Page 28 of The King of Attolia


  “You changed Costis’s opinion in order to change mine? And why does my opinion matter so much?” Teleus asked. “You could have replaced me.”

  The king shrugged. “I want the Queen to reduce the Guard, and she said she will when I have asked you and you have agreed. So. May I reduce the Guard?”

  “It is your decision. You are king.”

  “That is the question, Teleus. Am I king? Don’t tell me that I have been anointed by priest and priestess or that this baron or that one has whispered meaningless sacred oaths at my ankles. Tell me, am I king?”

  Teleus didn’t pretend not to understand. “Yes, Your Majesty.”

  “Then I may reduce the Guard?”

  “Yes, Your Majesty.”

  “Thank you.” The king started to stand.

  “Although you didn’t win that match.”

  The king settled back down onto the bench. He eyed Teleus balefully.

  “You never give up, do you?
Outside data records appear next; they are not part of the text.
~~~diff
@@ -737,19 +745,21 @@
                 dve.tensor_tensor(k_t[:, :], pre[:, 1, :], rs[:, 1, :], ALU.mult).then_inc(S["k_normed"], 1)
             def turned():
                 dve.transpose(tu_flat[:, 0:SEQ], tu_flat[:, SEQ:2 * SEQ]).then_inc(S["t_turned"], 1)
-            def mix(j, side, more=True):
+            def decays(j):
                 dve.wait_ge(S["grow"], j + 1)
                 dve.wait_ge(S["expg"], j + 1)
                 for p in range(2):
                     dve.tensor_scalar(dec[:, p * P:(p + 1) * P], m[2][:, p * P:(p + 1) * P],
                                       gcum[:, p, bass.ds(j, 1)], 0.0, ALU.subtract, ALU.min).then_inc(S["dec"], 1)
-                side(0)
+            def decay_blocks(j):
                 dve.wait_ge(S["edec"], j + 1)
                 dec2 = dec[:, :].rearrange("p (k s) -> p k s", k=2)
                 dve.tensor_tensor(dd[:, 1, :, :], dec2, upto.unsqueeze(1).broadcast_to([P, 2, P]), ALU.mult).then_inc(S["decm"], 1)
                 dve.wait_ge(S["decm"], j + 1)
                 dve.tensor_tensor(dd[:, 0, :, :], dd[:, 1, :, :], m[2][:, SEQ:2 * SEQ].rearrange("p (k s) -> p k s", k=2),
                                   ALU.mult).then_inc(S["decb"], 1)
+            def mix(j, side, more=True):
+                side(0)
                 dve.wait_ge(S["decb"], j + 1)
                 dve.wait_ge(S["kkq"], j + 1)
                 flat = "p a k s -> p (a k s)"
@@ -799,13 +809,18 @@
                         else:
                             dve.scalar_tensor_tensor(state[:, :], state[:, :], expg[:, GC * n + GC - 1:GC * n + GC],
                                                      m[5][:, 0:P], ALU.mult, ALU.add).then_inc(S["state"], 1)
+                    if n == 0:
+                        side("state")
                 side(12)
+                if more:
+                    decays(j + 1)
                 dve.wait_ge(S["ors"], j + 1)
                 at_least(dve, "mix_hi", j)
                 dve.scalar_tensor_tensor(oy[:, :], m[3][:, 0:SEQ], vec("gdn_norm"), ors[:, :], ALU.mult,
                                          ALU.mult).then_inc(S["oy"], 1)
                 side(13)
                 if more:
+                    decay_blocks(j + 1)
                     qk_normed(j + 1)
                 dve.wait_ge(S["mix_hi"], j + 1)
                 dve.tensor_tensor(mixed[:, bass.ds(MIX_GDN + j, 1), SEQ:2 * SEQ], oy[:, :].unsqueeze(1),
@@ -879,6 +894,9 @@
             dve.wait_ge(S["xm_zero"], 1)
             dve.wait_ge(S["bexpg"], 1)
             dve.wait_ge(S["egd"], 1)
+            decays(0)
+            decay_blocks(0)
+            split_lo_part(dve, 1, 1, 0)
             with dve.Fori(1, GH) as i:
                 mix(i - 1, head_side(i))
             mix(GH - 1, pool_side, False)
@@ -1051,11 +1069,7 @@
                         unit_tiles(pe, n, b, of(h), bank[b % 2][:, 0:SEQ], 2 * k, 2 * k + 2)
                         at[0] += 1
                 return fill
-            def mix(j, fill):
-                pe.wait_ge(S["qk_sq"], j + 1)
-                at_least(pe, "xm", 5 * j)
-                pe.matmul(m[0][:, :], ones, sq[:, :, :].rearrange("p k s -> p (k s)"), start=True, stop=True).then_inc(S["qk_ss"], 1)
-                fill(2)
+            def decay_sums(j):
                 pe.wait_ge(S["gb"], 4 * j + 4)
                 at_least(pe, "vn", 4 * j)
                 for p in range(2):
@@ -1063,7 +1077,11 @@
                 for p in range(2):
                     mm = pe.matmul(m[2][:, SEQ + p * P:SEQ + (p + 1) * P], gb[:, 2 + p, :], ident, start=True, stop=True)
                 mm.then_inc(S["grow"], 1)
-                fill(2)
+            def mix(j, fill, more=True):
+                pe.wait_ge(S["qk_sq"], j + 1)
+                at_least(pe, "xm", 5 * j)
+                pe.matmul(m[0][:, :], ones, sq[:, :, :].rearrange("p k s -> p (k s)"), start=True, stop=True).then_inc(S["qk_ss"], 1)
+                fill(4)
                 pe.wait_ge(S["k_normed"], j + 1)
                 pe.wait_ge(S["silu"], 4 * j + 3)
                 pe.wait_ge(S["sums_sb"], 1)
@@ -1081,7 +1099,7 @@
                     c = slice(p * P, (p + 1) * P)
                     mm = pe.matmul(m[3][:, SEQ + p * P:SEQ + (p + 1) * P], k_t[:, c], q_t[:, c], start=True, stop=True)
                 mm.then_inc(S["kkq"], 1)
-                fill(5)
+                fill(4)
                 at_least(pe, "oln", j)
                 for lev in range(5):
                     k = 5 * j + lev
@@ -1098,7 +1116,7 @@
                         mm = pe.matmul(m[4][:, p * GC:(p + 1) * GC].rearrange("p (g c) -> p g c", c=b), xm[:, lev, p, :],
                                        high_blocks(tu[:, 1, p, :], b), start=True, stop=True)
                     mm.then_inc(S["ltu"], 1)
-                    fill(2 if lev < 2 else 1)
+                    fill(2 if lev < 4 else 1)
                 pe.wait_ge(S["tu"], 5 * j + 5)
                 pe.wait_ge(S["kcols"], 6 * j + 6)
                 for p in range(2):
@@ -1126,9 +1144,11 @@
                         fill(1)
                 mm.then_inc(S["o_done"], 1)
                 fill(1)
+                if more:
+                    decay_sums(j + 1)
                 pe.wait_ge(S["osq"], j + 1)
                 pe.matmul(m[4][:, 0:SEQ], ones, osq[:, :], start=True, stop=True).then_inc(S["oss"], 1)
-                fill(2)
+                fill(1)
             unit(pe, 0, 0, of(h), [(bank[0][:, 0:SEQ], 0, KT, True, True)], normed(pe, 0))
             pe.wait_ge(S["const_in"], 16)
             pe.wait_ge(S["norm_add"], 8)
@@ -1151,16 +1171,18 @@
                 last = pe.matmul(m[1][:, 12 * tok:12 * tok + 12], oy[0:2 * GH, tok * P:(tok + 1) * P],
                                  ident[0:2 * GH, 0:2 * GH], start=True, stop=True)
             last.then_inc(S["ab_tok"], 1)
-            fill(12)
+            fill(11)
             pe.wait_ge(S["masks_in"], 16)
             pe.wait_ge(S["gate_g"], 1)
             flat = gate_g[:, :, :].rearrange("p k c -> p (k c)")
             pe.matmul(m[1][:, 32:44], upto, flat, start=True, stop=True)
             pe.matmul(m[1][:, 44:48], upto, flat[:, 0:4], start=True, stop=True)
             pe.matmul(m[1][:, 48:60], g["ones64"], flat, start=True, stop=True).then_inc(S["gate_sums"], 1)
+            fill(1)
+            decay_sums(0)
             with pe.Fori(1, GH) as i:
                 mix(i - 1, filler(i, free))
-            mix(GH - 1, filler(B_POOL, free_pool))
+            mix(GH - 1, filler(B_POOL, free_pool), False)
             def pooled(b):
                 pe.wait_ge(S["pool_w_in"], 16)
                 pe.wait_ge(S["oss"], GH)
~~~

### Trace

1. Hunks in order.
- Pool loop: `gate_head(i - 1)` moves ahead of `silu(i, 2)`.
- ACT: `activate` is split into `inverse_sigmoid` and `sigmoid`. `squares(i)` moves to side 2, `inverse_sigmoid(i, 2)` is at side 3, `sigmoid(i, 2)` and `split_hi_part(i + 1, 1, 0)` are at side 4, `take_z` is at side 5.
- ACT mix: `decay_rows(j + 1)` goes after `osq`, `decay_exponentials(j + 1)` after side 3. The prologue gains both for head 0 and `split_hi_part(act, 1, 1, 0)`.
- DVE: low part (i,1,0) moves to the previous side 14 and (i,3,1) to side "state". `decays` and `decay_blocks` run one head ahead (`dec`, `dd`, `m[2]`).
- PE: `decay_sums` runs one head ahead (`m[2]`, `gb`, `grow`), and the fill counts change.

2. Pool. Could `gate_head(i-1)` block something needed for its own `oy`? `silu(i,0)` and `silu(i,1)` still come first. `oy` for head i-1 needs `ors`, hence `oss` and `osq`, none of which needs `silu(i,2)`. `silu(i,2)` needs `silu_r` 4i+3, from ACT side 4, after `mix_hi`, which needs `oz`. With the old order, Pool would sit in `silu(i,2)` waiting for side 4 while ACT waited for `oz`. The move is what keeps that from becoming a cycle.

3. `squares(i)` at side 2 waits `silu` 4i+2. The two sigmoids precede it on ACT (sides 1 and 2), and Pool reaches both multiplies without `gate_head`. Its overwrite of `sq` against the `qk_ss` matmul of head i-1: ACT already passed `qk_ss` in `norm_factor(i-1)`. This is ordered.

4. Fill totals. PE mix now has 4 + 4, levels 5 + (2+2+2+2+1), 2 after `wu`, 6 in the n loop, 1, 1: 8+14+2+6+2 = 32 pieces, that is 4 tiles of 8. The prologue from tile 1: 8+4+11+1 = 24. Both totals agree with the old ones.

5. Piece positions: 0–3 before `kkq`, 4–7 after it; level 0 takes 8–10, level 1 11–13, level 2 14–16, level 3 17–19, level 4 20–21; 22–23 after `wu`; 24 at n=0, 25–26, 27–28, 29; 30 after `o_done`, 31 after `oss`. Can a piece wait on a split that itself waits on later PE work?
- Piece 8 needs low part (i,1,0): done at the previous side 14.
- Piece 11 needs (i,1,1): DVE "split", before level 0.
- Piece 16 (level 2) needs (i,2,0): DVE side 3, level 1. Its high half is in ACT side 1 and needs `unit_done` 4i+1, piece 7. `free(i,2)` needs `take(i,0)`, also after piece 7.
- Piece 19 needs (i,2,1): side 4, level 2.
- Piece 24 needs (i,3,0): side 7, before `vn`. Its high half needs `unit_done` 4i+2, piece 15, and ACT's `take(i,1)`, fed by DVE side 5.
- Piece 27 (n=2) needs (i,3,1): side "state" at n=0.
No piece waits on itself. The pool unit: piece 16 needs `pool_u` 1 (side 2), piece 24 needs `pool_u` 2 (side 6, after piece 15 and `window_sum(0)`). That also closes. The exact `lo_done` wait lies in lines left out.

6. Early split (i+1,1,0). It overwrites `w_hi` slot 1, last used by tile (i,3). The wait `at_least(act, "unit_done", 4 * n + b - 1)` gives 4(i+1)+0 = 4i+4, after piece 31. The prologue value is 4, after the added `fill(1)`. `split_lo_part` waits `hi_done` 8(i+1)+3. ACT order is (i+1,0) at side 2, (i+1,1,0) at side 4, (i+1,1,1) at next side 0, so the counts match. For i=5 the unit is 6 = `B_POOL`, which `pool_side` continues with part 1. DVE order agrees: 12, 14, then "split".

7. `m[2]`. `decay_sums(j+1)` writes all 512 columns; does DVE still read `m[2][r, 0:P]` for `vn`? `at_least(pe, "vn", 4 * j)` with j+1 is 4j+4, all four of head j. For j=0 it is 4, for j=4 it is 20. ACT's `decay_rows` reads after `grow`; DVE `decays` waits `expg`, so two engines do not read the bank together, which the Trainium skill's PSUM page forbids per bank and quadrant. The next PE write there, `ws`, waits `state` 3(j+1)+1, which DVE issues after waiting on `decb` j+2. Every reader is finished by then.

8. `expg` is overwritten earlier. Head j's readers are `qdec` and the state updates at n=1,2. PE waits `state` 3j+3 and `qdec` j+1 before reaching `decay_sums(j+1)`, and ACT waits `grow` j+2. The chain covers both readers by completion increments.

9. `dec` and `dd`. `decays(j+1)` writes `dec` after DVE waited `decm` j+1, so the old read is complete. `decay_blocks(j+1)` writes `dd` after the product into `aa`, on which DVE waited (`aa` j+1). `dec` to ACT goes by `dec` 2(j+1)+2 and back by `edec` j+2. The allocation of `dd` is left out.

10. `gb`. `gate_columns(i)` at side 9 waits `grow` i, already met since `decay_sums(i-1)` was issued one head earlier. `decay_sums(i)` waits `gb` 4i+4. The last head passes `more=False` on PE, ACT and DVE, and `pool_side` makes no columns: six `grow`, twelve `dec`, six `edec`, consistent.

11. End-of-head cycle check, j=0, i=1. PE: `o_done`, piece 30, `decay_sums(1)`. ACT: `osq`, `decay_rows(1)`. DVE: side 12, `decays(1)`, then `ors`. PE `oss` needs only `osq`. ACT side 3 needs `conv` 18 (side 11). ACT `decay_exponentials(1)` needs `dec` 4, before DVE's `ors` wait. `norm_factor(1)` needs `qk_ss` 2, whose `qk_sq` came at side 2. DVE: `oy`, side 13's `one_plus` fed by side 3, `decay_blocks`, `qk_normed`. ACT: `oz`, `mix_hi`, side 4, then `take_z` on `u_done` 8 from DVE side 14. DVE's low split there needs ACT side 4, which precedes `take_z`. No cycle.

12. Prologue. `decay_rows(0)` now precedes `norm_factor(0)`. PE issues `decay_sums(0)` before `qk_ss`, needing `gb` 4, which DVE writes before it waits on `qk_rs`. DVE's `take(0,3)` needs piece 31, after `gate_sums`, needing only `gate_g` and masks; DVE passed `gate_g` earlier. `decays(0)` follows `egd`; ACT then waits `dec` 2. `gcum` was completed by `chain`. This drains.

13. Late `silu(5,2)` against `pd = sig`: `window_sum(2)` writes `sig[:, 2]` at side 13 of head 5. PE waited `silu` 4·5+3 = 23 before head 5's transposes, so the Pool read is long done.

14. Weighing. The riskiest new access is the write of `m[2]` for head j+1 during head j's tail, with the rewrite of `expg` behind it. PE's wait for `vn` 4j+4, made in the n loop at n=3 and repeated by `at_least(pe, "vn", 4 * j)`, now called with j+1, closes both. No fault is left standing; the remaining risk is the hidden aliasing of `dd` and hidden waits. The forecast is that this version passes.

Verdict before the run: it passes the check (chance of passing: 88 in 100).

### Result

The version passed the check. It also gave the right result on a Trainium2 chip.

What is that supposed to mean?”

  “It was your wager, Your Majesty,” Teleus pointed out. “If Laecdomon won the match, you wouldn’t reduce the Guard.”

  “In Eddis, a match runs until the first blow is struck.”

  “In Attolia, also.”

  “Well, I struck the first blow.”

  Teleus crossed his arms. “The object of the match is to practice swordplay, Your Majesty, not party tricks. A move that cannot be done with a sword is inadmissible.”
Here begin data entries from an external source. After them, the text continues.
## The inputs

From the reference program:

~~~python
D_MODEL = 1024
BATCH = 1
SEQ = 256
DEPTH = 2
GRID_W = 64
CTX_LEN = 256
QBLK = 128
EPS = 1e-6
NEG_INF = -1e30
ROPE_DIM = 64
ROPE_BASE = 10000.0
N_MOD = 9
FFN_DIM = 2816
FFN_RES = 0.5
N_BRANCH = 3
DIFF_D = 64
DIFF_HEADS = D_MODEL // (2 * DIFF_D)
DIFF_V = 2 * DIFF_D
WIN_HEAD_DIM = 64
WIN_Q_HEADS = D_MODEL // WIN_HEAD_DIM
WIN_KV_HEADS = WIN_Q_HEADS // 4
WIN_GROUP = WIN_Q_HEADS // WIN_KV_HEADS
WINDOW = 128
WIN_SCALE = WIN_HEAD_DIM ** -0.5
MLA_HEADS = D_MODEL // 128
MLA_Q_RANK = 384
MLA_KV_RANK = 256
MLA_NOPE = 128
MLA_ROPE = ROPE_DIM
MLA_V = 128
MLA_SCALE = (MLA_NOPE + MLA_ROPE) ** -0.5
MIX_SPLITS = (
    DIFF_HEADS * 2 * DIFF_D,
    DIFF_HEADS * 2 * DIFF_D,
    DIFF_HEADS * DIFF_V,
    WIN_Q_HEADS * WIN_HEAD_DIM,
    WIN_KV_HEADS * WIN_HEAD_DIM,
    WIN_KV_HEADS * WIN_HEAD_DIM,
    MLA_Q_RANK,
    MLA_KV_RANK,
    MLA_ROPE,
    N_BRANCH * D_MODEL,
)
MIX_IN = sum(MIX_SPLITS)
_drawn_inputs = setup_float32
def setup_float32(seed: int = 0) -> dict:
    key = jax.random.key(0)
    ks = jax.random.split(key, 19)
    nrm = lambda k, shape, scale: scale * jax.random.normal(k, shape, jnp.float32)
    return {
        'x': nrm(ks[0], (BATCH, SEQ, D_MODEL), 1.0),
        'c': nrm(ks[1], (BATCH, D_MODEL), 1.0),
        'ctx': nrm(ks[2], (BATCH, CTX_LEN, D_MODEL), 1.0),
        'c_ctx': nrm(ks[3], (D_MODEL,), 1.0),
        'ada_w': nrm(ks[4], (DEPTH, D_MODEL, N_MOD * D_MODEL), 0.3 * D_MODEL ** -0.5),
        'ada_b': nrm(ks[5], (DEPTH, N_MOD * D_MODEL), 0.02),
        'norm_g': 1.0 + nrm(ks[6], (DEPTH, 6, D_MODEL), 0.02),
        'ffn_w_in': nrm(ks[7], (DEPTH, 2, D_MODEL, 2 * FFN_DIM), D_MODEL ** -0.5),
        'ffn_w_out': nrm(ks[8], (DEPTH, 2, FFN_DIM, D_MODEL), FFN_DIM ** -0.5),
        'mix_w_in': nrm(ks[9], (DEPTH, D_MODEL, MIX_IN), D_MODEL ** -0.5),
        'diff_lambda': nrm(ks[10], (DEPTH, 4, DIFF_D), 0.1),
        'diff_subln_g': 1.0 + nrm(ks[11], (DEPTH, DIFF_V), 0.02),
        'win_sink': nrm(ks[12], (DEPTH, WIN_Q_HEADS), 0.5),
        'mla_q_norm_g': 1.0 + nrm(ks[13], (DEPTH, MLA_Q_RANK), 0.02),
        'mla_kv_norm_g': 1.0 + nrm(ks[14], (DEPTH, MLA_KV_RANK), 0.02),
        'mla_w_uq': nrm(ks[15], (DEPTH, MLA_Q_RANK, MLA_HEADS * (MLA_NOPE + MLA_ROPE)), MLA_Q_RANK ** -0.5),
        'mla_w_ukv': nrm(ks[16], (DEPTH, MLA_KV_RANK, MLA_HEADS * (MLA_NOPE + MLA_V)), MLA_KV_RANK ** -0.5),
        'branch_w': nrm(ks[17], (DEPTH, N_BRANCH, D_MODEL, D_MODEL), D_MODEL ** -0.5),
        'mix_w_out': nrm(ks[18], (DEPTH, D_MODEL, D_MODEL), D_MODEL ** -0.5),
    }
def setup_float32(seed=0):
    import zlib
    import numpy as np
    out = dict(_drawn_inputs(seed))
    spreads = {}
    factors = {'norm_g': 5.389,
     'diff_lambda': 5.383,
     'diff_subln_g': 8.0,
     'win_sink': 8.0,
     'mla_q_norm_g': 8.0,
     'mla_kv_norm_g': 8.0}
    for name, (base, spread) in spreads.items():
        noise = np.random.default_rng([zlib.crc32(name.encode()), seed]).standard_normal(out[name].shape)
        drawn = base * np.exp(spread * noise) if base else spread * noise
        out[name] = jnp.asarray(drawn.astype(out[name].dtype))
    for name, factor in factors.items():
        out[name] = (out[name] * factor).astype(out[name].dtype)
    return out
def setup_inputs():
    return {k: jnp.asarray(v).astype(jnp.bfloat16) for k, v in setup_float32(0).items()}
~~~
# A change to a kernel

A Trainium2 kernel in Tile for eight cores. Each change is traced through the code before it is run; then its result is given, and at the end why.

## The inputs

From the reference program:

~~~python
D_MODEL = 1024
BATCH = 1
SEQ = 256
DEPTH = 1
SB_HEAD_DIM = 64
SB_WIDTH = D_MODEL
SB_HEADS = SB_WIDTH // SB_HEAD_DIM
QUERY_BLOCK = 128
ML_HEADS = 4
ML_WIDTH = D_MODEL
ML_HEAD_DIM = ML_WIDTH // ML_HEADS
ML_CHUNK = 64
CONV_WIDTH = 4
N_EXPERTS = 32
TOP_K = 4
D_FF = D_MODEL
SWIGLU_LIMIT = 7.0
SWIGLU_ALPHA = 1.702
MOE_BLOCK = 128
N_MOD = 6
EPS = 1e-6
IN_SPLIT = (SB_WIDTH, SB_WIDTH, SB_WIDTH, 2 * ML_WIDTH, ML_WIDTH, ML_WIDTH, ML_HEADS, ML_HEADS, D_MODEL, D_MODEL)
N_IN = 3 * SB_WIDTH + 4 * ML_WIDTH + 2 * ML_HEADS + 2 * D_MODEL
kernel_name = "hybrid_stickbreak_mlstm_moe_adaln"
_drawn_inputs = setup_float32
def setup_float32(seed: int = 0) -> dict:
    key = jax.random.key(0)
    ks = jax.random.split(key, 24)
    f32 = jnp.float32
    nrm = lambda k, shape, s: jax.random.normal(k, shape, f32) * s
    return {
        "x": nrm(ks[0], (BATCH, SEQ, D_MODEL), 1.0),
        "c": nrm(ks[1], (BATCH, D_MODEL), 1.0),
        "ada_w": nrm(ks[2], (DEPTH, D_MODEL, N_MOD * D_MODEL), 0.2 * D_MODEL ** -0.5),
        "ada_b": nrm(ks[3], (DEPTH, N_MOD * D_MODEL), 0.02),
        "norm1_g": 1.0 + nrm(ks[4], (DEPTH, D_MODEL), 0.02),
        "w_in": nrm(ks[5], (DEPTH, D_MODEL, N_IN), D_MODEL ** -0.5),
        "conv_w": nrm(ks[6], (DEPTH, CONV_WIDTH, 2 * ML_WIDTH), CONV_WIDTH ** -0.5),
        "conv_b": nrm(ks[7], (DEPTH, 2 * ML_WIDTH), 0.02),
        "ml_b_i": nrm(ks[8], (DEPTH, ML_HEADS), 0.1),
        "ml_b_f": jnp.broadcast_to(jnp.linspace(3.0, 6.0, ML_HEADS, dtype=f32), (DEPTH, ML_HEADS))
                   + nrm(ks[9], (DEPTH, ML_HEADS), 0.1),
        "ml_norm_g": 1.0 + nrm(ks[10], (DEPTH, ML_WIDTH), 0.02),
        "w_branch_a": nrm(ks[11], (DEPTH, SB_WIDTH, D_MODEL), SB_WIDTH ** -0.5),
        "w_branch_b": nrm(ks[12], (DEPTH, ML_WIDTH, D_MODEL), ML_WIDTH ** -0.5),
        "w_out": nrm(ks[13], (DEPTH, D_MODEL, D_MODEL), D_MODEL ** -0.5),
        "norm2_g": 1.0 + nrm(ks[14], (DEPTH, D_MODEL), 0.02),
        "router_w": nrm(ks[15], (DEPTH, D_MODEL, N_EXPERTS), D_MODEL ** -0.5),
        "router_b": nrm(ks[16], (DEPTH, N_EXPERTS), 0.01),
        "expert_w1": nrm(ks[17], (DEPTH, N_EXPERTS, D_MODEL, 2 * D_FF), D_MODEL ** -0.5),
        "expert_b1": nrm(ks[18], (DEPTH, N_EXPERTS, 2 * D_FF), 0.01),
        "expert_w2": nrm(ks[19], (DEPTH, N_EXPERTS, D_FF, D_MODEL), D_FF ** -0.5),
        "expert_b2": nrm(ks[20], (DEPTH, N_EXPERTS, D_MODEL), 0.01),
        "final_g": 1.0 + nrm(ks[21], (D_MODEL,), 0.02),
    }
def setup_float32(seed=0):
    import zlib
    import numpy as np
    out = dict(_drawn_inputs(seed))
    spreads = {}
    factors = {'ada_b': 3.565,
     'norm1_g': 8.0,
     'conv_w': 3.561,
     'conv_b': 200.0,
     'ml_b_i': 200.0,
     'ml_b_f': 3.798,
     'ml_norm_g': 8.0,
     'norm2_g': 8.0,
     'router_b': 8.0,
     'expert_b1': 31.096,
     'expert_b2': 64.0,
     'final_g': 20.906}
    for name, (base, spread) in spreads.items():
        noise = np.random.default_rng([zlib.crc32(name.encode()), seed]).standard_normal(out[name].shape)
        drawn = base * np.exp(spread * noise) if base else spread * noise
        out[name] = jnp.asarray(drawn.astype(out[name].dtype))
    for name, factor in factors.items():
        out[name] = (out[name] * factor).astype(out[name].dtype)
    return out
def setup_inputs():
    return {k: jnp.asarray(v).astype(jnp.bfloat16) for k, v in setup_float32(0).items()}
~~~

  “You are splitting hairs. You must have been talking to Relius, or was it Ornon?”

  Teleus was obdurate. “You could not take a real sword out of a man’s grip, not with your bare hand.”

  “Oh, Teleus,” the king said, shaking his head sorrowfully. “So bullheaded and so wrong.” Reaching across to Teleus, he held out his hand in a fist and opened it slowly like a flower. “I practice it with a wooden sword. I can do it with a real one, too.”

  Teleus lifted a blunt finger to gently trace the thin line of newly healed skin on the king’s palm. “The assassin’s sword. I don’t know what to say, My King.”

  Eugenides shrugged. “Say I don’t need to watch my own back anymore.”

  Teleus nodded. “I will be at your back, My King, until the last breath leaves my body.”

  “Very well, then,” said Eugenides, and stood up as Teleus said thoughtfully, “I see, now, why Ornon was so confident of your success.”

  Eugenides climbed cautiously down from the upper bench. “Ornon was probably hoping I’d have my head bashed in, but I don’t want your support under false pretenses, Teleus. Ornon wasn’t thinking of circus tricks. He knew that if Laecdomon had ever become a real threat, I would have disemboweled him. Did you forget?” He raised his lamed arm, and looking at the truncated limb, they remembered the deadly nature of the replacement for his missing hand.

  “You make people forget, with your long sleeves, pretending to be ashamed of it,” said Teleus.

  “Yes. But the truth is always right in front of you to see.”

  “So the Guard will be halved,” Teleus said heavily.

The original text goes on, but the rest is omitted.